Saturday, September 20, 2014

THE WALL by H.G. Adler

ONE   Of late I have been reading an advance copy of THE WALL by H. G. Adler.

TWO    I had looked into the two previous books by Adler that had been translated: THE JOURNEY and PANORAMA.  However the what-ever-it-is that gets a person to actually read a book was not there.  THE WALL has been different.
  
THREE   There is no way to read THE WALL quickly and that of course is what is always demanded and while I asked to review the book for the Los Angeles Times--- where I had reviewed over a hundred books over the years--- I have not heard from the editor.  

FOUR    THE WALL is to be published by Random House in December, an appropriately dead and proper time for a book that as I am reading makes me think of books I have had the privilege of reading and reviewing: THE SAVAGE DETECTIVES by Roberto Bolano, THE EMIGRANTS by W. G. Sebald, EXTINCTION by Thomas Bernhard, A BOOK OF MEMORIES by Peter Nadas, and FIASCO by Imre Kertesz.

FIVE    I was prepared to read these books by having read among what are now classic authors and thinkers:  Max Stirner, James Thomson BV, Julian Green, Ivan Turgenev, Ernst Junger, E.M. Cioran, Louis Ferdinand Celine, Robert Pinget, Jack Kerouac, Nina Berberova... all such lists are just that: lists.
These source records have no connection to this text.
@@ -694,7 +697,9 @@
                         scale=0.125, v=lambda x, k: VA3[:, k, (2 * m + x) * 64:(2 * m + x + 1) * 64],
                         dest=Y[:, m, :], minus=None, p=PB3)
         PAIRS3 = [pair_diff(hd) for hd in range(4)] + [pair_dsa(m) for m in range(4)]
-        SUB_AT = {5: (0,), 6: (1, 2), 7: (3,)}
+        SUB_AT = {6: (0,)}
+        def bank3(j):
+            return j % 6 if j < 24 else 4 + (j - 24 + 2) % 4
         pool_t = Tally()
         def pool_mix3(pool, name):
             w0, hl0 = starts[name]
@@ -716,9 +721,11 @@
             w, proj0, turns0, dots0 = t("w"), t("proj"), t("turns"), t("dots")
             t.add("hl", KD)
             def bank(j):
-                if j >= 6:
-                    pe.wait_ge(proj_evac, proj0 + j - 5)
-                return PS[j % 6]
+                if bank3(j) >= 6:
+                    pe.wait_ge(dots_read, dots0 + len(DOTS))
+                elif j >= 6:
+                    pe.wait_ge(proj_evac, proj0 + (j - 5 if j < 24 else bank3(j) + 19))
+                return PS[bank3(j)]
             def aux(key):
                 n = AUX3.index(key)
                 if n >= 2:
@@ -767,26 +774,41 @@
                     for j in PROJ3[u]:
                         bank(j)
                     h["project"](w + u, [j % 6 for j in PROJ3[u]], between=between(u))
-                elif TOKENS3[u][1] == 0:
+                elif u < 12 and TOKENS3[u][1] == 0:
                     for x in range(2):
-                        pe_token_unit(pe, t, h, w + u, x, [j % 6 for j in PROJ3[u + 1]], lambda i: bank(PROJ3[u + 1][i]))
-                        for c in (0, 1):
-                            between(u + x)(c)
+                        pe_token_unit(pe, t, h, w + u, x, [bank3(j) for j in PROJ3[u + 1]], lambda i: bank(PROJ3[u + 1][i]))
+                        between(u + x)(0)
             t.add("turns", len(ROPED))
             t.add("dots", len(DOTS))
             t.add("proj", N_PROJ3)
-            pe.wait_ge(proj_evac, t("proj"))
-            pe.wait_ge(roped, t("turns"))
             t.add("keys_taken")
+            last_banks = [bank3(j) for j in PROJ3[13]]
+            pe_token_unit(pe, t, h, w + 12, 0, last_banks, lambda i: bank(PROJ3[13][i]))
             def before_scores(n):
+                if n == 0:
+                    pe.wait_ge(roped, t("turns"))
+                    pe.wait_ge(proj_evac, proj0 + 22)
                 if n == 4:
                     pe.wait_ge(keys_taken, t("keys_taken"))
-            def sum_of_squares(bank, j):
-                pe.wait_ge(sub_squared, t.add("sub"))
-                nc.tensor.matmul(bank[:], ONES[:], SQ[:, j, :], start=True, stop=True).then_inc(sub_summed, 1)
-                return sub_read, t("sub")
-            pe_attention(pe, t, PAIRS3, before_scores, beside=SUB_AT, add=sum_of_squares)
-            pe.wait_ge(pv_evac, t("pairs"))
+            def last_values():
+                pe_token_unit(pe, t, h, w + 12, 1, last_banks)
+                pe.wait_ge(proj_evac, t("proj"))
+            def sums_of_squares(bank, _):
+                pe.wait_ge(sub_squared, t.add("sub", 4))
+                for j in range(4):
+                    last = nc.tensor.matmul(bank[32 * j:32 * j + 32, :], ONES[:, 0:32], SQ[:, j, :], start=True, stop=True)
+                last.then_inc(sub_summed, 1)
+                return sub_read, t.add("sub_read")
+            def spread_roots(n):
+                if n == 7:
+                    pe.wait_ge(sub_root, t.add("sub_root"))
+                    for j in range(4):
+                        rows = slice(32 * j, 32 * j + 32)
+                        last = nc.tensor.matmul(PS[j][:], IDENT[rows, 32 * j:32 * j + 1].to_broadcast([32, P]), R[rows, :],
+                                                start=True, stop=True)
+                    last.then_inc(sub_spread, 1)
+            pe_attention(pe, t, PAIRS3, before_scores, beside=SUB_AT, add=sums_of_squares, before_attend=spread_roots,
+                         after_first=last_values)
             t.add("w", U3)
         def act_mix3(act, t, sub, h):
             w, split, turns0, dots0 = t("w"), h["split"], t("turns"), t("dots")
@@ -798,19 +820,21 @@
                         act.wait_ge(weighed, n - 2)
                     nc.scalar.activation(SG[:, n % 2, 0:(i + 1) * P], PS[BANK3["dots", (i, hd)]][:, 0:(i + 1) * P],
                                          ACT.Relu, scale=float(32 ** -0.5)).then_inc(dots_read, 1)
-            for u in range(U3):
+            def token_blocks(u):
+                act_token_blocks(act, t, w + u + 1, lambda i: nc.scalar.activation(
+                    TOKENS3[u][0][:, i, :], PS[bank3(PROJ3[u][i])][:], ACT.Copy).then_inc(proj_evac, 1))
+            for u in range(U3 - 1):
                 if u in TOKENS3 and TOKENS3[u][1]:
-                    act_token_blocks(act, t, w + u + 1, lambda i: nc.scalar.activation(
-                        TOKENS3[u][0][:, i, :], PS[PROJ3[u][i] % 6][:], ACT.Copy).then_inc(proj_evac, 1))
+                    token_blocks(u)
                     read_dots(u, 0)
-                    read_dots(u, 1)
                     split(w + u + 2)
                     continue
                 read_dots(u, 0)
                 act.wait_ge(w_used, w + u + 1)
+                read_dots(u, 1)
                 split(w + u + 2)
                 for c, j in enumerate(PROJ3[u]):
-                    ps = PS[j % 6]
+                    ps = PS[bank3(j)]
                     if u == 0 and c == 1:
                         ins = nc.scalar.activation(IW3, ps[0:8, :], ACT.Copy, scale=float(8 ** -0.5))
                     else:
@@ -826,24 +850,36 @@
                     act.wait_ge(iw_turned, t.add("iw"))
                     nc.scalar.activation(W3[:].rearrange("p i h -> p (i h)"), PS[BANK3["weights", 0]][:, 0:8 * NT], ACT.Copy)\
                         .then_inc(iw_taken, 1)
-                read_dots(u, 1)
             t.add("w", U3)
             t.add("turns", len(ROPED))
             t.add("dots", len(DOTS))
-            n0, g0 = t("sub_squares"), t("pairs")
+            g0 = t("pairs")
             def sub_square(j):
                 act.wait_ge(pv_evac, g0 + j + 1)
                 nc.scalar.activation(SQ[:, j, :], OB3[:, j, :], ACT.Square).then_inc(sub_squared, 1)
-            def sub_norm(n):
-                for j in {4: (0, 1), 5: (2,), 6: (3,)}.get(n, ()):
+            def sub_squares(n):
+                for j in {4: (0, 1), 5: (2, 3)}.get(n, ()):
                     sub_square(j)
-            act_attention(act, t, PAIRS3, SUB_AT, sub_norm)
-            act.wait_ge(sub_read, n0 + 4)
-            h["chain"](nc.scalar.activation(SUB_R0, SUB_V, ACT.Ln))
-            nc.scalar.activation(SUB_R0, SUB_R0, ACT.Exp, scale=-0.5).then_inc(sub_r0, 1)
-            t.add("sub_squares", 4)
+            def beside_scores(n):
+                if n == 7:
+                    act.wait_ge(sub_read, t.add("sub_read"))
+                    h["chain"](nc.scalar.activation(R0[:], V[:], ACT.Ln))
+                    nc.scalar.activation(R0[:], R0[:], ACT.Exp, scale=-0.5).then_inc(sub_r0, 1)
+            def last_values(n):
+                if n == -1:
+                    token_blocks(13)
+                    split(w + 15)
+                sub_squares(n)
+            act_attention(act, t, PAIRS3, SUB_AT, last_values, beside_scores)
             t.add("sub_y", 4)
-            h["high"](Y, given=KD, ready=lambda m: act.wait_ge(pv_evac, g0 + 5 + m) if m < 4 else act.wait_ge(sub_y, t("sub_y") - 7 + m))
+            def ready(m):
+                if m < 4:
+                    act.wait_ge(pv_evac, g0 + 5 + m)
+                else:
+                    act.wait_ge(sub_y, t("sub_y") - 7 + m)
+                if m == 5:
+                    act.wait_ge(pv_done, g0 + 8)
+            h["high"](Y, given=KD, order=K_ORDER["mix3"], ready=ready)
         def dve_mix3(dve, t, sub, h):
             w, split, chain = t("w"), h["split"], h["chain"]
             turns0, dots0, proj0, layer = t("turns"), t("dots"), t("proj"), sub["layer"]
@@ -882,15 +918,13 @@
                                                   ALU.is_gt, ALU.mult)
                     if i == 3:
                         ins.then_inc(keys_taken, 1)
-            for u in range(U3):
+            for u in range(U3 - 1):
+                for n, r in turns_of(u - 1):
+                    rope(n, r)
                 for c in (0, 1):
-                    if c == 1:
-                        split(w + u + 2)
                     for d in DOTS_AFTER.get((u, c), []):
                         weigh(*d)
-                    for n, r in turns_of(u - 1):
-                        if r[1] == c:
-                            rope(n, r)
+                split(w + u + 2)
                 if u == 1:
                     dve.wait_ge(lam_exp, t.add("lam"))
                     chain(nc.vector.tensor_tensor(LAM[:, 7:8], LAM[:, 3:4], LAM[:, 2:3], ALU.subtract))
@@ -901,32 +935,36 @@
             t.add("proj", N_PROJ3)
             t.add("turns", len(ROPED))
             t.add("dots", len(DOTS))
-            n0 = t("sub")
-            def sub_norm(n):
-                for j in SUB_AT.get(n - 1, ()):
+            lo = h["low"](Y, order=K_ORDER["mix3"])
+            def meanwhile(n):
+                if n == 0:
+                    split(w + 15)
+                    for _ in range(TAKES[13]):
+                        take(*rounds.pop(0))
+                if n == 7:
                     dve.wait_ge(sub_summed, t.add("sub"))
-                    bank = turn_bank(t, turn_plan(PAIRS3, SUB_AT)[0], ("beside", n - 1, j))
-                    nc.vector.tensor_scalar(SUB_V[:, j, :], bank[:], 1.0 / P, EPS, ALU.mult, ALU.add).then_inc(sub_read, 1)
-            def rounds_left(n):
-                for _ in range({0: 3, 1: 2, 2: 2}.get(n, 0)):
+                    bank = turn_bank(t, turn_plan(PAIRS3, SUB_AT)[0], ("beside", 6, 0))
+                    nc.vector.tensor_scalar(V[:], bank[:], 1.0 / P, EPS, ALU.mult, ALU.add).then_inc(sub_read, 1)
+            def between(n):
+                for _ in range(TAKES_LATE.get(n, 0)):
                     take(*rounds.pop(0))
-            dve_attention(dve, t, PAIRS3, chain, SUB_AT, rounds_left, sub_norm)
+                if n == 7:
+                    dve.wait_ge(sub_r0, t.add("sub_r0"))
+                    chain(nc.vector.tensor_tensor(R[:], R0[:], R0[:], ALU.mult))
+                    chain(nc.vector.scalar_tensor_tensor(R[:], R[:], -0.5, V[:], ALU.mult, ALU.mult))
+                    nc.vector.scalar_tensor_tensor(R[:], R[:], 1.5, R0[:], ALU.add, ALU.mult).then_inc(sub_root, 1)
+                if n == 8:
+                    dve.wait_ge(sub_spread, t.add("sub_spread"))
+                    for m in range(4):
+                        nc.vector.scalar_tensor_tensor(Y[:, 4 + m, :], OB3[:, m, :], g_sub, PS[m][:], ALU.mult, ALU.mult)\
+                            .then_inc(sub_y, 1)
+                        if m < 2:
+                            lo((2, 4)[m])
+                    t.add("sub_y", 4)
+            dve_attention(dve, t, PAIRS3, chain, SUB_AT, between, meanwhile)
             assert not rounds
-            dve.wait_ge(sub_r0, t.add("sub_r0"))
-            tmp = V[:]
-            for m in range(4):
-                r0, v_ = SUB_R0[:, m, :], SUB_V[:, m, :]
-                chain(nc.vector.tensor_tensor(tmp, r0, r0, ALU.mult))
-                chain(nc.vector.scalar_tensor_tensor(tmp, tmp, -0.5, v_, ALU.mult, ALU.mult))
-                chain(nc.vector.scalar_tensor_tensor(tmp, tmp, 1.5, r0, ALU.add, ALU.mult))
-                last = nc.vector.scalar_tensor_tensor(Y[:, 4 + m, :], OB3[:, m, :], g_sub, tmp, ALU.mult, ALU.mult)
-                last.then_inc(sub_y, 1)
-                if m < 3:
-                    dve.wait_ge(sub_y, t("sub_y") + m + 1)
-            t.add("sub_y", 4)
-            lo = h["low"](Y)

SIX    Here is a passage from THE WALL

 The wall before me has never disappeared; I have known it for many years, not knowing when it first sprang up, though I didn't always see it.  Only when I peer forward intently and want to believe that I exist do I see it.  Otherwise it does not appear to exist; for hours, often for days, even many weeks on end, I do not notice it...

SEVEN      THE STORY:  Arthur is happily married with two children and living in what seems to be London.  He has survived both the Nazi attempt to murder him and the Communist aftermath...

EIGHT     As far as I can tell, as a reader of THE WALL,  I live only in the time of the passage of the pages...  those mythical places: past, present and future are always present on every page but sometimes there is a hint of something that might be called a back and forth momentarily in time...

NINE     672 pages.

TEN       A last quote in which Arthur talks of his wife, the who she is to him:

It's unimaginable to me what would remain of Arthur Landau without Joanna, because I have ceased to exist, called it quits, am completely spent, the vestige of a memory of who I no longer am, maybe even a message from nowhere, someone who can never find his footing, never land in one place.  Other people are just as dubious...

ELEVEN     I have not mentioned the names of the camps that Adler endured as I was wondering if we have gotten to a point where we can read say the books of Adler, of Imre Kertesz, of Abram Tertz, Aleksandr Solzhenitsyn without mentioning this experience?

TWELVE    I probably should have been talking about Hermann Broch and Elias Canetti and Hermann Langbein but I have already indicted and convicted myself with the previously mentioned books and authors.